WORK TO BE COMPLETED:
Read through the records below and copy each line that uses the word "check".

□ □ □ □ □ □ □

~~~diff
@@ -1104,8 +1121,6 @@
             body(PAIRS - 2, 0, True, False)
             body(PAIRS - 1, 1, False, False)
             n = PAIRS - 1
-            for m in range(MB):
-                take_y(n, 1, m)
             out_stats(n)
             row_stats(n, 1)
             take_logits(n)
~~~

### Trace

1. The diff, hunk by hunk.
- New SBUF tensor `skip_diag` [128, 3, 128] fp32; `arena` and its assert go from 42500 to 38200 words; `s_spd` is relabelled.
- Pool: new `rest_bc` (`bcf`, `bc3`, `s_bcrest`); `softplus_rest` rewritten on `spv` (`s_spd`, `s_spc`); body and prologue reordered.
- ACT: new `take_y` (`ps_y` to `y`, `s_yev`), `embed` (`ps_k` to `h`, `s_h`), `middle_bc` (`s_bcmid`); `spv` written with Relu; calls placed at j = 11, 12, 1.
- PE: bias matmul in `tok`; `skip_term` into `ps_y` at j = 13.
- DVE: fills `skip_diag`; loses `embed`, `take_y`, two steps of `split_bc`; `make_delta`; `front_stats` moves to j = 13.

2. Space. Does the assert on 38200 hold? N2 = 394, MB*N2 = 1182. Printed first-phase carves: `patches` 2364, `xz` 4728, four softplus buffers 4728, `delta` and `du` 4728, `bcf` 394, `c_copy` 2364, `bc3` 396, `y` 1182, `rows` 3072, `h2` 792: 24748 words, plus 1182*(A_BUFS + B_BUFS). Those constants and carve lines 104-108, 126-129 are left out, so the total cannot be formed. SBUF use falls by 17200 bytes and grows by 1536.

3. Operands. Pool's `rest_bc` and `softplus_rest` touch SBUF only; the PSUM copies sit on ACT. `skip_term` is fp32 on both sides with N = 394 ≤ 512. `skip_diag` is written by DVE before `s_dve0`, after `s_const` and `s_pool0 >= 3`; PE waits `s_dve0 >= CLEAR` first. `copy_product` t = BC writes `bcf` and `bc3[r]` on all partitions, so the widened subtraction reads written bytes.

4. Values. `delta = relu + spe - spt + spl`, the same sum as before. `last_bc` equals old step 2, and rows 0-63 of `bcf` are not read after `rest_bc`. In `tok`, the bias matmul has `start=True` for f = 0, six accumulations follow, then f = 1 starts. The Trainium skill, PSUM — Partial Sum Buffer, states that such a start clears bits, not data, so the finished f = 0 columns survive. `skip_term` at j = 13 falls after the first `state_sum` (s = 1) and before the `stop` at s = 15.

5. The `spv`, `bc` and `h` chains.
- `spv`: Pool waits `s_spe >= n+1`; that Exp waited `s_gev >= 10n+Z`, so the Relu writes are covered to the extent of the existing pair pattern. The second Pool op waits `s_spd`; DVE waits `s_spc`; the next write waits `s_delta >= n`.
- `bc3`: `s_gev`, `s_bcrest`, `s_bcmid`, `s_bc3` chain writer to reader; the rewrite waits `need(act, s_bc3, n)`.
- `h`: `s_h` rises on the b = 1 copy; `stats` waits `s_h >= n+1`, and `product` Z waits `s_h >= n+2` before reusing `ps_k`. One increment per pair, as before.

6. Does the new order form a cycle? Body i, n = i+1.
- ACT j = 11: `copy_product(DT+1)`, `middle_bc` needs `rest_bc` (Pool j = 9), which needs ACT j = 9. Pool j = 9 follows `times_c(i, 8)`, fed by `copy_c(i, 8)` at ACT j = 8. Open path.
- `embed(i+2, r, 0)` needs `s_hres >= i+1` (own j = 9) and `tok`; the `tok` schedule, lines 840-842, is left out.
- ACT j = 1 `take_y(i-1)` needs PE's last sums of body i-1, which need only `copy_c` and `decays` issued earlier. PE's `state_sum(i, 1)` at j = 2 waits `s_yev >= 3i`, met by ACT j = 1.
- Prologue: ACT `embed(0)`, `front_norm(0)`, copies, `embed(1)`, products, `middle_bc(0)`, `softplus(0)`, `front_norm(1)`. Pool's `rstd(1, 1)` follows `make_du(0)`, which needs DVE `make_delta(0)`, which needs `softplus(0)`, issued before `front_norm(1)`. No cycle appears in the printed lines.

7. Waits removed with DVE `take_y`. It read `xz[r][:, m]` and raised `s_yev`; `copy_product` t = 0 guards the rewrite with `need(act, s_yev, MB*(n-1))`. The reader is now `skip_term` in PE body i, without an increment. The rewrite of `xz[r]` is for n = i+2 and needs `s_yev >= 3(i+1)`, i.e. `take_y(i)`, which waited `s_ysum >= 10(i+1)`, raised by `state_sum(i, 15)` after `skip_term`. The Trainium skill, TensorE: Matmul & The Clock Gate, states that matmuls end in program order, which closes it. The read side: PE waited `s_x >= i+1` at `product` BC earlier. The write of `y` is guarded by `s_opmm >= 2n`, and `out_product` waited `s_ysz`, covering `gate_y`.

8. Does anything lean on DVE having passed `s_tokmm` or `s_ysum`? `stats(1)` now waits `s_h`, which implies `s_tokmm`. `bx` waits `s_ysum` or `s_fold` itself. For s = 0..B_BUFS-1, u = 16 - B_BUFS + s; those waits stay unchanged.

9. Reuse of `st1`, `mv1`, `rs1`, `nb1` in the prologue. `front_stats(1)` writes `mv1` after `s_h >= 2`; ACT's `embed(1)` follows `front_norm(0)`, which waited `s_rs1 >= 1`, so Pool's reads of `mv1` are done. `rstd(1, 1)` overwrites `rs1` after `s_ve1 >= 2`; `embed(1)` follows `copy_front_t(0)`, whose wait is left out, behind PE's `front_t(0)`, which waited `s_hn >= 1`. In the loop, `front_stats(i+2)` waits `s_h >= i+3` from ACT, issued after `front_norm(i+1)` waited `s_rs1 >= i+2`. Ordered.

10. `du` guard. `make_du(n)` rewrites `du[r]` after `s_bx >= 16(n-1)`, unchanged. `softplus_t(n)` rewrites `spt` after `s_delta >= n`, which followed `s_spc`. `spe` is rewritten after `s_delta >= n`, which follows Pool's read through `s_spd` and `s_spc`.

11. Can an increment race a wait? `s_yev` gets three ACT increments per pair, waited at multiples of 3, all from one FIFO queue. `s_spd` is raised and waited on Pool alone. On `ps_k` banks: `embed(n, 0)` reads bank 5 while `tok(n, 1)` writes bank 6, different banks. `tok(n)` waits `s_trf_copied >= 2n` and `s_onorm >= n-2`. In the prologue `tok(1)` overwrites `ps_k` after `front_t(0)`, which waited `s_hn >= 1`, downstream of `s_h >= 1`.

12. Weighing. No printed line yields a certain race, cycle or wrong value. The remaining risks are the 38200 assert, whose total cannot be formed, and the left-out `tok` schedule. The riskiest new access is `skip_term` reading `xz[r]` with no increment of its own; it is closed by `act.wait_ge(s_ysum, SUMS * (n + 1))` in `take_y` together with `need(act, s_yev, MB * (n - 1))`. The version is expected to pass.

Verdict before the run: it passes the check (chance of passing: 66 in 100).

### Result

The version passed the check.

□ □ □ □ □ □ □

SOLUTION:
Verdict before the run: it passes the check (chance of passing: 66 in 100).
The version passed the check.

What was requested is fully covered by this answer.